Tex Avery (born February 26, 1908, Taylor, Texas, U.S.—died August 26, 1980, Burbank, California) was an influential American director of animated cartoons, primarily for the Warner Bros. and Metro-Goldwyn-Mayer (MGM) studios.
(Read Martin Scorsese’s Britannica essay on film preservation.)
Avery’s only formal art training consisted of a three-month course at the Art Institute of Chicago during the late 1920s. He began his animation career in 1929 for cartoon producer Walter Lantz at Universal Studios. For the next six years he worked for Lantz and freelanced his drawing and gag-writing services to other studios. In 1936 he was hired by Leon Schlesinger, the head of the Warner Bros. animation unit, who put Avery in charge of a team of animators that included such notable names in the field as Chuck Jones, Bob Clampett, and Bob Cannon. As Warners did not have the resources to compete with Disney studios on a technical level, Avery endeavoured to make his cartoons the funniest and best-written in the business. He increased the pacing of the films and filled them with outrageous gags. He also redesigned Porky Pig—then the studio’s star character—and created Daffy Duck, whose personality of unmotivated insanity was unprecedented in cartoons. Most important, he gave a definitive personality to Bugs Bunny in his fifth film, A Wild Hare (1940), and was responsible for Bugs’s immortal catchphrase “What’s up, Doc?”

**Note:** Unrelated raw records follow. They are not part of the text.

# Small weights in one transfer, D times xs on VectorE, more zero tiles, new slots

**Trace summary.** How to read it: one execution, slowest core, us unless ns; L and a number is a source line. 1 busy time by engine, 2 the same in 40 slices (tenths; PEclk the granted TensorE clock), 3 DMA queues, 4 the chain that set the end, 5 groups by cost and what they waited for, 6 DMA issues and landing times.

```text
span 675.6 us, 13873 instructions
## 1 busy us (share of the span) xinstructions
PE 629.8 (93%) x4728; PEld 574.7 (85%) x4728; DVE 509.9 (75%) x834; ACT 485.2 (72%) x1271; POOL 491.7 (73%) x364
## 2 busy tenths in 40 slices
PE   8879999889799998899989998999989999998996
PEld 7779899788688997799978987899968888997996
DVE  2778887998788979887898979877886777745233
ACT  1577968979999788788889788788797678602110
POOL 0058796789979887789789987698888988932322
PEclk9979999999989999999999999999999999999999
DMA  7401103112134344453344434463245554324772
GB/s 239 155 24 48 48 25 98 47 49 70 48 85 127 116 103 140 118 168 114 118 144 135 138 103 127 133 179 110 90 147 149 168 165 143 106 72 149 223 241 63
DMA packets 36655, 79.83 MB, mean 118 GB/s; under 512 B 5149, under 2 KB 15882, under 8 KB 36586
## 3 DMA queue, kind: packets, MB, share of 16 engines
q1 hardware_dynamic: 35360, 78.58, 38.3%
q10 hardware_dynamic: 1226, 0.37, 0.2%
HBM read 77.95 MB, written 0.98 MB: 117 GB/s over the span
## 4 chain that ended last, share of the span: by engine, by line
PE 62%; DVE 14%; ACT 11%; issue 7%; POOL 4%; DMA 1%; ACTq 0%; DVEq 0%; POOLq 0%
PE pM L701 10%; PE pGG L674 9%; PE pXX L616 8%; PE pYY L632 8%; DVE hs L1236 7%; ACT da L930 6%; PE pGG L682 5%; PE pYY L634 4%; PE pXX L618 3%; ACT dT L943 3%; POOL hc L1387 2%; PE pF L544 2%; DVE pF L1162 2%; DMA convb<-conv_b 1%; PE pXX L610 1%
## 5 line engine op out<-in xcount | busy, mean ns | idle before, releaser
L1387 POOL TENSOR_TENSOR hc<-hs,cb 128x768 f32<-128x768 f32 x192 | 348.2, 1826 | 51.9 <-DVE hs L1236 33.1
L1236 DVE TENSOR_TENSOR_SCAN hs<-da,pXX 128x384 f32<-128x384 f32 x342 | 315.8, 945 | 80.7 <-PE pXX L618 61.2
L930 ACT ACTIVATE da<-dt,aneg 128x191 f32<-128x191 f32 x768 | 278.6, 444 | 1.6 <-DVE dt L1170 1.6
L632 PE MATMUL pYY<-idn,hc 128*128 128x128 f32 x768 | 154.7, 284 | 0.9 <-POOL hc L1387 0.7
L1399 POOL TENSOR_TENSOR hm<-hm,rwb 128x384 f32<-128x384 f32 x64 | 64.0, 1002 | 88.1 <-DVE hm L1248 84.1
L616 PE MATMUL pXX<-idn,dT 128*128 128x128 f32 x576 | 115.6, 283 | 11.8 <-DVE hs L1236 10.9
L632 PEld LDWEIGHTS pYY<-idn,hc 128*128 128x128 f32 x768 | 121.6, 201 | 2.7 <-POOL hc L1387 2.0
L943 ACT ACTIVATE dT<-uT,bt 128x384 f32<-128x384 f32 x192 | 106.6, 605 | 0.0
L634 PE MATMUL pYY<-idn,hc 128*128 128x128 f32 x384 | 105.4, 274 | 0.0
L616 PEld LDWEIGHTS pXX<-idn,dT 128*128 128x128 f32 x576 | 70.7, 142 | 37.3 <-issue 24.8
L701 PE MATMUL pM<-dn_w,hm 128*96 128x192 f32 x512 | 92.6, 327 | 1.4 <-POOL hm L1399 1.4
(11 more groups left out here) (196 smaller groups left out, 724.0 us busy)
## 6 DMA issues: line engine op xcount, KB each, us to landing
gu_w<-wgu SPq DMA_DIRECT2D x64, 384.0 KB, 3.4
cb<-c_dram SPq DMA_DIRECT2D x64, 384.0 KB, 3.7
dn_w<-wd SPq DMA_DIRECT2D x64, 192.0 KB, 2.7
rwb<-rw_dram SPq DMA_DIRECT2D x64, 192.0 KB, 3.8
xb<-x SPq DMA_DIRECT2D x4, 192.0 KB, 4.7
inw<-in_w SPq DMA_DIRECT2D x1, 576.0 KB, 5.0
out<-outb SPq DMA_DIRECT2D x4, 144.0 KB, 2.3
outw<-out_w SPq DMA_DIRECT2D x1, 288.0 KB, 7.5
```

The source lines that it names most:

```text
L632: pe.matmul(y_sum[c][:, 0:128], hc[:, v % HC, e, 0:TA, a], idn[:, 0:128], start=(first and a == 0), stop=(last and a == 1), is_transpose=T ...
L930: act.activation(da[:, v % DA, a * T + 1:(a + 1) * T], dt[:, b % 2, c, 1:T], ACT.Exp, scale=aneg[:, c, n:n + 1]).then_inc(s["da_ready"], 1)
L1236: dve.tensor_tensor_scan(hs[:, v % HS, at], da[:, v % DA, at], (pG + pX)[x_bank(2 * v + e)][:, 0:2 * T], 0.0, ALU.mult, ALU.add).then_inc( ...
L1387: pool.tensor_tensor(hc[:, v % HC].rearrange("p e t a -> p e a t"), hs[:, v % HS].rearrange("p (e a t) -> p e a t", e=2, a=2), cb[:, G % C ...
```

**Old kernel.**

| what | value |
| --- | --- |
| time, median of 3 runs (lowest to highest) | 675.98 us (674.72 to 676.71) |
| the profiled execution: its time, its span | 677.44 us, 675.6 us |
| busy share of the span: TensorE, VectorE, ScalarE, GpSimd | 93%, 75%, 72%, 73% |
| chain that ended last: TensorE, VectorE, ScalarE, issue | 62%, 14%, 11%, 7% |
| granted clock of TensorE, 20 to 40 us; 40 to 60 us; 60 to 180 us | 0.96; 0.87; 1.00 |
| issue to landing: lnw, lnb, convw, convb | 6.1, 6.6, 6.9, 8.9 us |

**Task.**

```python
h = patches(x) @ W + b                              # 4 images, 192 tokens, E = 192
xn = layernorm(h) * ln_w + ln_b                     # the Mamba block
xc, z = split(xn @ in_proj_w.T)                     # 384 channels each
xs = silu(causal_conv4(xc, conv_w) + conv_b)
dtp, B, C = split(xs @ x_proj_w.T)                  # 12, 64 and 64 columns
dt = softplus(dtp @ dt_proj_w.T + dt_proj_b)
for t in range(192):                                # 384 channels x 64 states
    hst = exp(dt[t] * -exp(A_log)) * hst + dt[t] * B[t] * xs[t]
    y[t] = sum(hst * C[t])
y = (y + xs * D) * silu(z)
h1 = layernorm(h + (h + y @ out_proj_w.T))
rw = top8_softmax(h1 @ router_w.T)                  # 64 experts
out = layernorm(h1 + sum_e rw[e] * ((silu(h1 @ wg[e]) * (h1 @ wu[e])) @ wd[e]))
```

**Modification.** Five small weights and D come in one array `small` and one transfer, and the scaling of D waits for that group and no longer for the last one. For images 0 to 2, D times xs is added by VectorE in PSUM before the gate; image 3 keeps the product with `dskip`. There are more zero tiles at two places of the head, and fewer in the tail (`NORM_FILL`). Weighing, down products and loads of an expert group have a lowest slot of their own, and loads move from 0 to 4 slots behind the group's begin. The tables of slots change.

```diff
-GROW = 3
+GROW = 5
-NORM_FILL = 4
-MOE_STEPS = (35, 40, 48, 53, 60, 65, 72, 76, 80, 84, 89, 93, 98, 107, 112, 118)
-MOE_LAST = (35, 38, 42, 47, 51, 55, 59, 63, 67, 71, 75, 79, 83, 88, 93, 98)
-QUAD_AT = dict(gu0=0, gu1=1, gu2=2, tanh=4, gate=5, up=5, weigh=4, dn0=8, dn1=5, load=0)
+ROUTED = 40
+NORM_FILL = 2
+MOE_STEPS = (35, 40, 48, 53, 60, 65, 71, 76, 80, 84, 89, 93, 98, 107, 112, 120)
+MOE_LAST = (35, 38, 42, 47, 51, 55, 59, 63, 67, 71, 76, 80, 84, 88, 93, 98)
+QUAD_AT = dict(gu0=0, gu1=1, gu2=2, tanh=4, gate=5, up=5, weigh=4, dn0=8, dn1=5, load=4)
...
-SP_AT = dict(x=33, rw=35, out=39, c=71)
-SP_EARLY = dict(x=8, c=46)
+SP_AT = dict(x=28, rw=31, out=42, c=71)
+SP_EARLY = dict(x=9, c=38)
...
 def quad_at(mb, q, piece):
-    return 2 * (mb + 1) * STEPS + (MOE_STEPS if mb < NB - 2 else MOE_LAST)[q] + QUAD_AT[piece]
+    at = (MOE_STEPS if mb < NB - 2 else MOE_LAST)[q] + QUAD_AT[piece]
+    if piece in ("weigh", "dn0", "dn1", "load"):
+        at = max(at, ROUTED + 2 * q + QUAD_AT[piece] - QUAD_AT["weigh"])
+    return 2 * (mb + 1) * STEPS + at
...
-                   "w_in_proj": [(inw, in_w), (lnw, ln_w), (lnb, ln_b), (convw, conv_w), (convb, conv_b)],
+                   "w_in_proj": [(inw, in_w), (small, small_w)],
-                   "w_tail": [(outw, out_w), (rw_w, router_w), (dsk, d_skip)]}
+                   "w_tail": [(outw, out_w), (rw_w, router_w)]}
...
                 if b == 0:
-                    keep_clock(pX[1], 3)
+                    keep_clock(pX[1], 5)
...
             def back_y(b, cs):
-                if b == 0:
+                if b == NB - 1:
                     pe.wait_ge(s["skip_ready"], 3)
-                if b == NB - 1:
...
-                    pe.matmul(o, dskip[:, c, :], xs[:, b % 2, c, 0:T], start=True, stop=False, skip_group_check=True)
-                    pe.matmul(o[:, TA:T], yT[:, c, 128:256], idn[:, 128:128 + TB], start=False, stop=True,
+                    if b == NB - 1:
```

After a heated dispute with Schlesinger over the editing of the Bugs Bunny short Heckling Hare (1941), Avery left Warners and worked briefly for Paramount Pictures before being hired to head MGM’s animation unit in 1942. From 1942 to 1954 he created 67 cartoons for MGM, including several masterpieces of the genre such as Who Killed Who? (1943), Batty Baseball (1944), Screwball Squirrel (1944), and King-Size Canary (1947). A number of his films feature a curvaceous showgirl in revisionist fairy tales (Red Hot Riding Hood [1943], Little Rural Riding Hood [1949]), a paranoiac wolf (Dumb-Hounded [1943], Bad Luck Blackie [1949]), or the slow-talking dog Droopy (Northwest Hounded Police [1946], Droopy’s Good Deed [1951]), who served as foils for the director’s brilliant takeoffs on such themes as survival, control, fear, and the film medium itself.
Avery’s attitude toward animation was opposite that of Walt Disney, who favoured straightforward storytelling, classic draftsmanship, realistic narratives, and a live-action approach to the staging of action. By contrast, Avery celebrated the cartoon as a cartoon; his work never pretended to be anything but a drawing come to life. His films exhibited a love of exaggeration in his use of absurd gags presented at breakneck speed. An irreverence toward cinematic conventions pervades most of his animated films, as when characters comment on the action happening around them, sometimes by holding up a sign (“Silly, isn’t he?”) or by addressing the audience directly. Avery’s self-reflexive, modernist approach emphasized parody and satire, and his layered gags were held together on the screen by sheer manic energy. He brought brashness and an adult sensibility to animation that was aimed not at the family audience but toward amusing himself and his fellow animators and, by extension, all adults.
MGM eliminated Avery’s animation unit in 1954, and he spent most of the rest of his career directing television commercials. During the last two years of his life, he developed gags and characters for the Hanna-Barbera Studio. Avery is second only to Walt Disney in terms of his influence on American animation.